▶ _Description of the task_
In the listing below, find every line with the string "ssum" and pull it out.

┌──

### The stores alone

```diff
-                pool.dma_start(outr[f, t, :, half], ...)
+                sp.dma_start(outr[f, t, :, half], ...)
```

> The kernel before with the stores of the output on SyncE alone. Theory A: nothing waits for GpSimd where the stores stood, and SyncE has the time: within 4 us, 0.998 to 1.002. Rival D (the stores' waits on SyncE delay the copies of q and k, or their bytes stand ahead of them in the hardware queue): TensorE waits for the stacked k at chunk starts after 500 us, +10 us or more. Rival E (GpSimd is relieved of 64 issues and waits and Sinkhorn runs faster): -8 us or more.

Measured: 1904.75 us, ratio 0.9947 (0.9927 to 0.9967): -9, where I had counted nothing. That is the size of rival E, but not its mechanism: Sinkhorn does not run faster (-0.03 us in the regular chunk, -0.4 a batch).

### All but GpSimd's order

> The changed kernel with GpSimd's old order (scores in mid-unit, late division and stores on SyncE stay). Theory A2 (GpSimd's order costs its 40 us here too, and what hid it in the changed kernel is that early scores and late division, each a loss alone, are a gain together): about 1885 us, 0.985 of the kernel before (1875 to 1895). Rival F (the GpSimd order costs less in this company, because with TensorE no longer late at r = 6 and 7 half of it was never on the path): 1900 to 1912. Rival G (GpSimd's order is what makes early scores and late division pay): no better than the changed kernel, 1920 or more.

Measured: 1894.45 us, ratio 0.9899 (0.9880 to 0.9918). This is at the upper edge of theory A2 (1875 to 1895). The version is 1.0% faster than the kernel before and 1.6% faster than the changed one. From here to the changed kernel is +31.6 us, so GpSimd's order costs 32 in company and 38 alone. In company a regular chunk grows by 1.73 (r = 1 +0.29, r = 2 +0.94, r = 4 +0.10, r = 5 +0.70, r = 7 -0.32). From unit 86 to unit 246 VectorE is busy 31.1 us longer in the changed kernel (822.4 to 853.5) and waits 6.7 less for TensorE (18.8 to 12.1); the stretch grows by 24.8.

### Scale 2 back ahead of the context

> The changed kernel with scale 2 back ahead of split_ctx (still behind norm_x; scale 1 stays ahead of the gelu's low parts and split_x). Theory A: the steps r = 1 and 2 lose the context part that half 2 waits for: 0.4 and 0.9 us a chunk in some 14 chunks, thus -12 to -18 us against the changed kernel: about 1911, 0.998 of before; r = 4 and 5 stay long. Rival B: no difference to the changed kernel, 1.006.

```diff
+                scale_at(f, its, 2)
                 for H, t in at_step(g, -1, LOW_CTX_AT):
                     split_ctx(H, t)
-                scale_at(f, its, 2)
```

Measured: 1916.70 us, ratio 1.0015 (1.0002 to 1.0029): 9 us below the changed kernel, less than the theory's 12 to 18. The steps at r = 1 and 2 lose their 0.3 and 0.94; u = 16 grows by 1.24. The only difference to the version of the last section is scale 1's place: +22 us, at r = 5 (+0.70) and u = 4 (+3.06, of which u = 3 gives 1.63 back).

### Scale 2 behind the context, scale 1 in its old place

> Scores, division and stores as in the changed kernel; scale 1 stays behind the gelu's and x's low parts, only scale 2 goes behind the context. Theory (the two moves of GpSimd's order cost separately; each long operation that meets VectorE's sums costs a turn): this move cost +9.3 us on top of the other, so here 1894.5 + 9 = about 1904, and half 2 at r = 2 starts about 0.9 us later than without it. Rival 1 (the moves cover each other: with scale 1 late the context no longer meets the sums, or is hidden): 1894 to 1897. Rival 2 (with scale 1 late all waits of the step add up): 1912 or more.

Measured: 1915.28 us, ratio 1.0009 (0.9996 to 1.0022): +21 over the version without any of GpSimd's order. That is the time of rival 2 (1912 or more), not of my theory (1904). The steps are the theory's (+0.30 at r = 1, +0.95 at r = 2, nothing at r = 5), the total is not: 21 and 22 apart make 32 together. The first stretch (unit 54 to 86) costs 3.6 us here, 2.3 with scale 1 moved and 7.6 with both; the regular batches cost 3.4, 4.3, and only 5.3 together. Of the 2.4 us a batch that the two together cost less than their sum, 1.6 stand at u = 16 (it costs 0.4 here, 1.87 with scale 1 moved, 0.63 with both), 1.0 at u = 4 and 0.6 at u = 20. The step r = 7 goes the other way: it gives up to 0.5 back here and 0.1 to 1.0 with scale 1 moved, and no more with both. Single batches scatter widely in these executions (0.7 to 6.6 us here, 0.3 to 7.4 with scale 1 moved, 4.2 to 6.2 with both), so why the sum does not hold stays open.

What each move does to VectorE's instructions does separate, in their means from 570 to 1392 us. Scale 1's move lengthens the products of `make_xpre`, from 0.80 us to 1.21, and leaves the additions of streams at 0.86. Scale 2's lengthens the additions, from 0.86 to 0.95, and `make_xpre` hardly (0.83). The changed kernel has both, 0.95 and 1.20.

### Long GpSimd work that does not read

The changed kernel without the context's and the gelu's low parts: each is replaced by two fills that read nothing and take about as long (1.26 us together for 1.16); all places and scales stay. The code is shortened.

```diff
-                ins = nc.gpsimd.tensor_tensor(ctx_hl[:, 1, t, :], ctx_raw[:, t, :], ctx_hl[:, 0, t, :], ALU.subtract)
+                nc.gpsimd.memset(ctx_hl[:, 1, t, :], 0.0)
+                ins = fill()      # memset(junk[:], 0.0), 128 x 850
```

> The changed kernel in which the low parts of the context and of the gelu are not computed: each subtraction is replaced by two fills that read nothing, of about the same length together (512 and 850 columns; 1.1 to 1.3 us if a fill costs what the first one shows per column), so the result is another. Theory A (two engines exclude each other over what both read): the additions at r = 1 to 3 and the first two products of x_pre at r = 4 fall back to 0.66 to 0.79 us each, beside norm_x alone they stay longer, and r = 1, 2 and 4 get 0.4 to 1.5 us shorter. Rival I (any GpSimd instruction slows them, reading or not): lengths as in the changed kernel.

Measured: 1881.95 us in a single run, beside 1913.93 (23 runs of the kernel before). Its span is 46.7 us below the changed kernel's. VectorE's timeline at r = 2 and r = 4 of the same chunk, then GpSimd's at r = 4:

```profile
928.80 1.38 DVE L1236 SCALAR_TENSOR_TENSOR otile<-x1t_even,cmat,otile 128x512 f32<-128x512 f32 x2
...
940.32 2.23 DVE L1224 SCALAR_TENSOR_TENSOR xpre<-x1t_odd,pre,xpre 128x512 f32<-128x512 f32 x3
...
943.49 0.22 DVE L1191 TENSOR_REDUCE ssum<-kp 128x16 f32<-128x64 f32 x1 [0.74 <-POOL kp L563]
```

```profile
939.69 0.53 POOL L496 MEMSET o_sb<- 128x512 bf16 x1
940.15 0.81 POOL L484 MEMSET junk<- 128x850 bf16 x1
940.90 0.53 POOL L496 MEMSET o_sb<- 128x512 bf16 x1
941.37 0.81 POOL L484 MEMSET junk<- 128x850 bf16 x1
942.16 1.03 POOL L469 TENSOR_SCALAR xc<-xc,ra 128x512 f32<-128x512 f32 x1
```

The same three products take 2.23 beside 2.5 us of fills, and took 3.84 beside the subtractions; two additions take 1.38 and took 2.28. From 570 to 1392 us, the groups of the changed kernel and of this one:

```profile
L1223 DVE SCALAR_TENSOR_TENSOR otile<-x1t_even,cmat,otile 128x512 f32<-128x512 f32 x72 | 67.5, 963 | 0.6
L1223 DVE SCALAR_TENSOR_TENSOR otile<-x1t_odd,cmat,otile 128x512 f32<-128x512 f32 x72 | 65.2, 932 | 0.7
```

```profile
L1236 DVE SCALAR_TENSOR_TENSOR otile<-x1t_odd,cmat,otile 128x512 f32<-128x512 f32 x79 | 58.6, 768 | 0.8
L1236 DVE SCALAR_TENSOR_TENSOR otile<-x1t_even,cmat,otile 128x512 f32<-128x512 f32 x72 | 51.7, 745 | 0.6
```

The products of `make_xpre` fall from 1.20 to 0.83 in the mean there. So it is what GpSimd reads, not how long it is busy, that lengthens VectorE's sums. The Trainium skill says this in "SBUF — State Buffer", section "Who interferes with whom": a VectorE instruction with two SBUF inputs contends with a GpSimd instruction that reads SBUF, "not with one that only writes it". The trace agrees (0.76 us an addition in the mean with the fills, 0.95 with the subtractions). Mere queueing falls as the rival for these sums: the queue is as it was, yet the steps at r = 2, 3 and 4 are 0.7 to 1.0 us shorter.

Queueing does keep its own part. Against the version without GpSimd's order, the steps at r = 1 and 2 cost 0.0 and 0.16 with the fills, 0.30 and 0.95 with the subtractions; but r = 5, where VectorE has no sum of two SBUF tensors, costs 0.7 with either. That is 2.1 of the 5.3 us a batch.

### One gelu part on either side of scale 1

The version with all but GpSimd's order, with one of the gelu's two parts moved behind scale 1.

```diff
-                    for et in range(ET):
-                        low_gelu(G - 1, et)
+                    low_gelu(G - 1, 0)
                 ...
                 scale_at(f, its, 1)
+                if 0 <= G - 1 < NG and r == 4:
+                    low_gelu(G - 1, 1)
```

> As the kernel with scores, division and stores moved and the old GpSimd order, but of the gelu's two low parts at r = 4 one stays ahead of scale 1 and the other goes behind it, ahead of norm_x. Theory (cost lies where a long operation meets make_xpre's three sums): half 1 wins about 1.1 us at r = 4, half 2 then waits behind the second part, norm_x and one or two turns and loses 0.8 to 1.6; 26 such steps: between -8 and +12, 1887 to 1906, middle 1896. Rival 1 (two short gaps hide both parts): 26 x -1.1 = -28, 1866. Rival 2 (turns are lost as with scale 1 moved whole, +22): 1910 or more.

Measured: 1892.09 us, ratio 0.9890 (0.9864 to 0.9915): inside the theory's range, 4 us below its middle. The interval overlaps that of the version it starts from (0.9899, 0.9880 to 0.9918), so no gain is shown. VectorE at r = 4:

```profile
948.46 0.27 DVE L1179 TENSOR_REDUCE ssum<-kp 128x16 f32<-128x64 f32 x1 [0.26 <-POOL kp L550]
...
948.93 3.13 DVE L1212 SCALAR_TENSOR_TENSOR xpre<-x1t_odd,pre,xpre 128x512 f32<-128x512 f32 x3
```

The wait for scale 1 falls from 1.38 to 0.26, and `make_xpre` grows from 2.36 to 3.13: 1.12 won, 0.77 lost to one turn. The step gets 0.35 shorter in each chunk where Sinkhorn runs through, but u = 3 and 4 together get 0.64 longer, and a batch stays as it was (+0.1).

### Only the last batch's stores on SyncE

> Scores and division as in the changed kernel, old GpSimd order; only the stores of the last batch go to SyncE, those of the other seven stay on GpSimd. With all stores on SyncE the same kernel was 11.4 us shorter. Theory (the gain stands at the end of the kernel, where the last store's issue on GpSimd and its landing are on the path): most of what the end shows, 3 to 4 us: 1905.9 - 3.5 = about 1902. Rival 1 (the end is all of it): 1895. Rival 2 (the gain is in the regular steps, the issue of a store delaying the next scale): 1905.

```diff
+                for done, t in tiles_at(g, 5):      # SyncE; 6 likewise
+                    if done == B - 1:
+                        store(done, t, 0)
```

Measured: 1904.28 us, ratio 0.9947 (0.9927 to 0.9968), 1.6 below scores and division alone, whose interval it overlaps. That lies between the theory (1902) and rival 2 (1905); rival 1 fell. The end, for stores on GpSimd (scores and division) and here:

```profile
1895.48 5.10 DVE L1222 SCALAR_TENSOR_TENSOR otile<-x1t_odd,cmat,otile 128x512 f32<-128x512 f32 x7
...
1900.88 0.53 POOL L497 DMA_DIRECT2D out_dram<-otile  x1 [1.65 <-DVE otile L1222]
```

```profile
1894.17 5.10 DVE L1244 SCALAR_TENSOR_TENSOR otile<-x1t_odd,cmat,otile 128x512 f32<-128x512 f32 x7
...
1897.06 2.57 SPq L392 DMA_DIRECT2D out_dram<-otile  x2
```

└──

▶ _Problem solution_
943.49 0.22 DVE L1191 TENSOR_REDUCE ssum<-kp 128x16 f32<-128x64 f32 x1 [0.74 <-POOL kp L563]
948.46 0.27 DVE L1179 TENSOR_REDUCE ssum<-kp 128x16 f32<-128x64 f32 x1 [0.26 <-POOL kp L550]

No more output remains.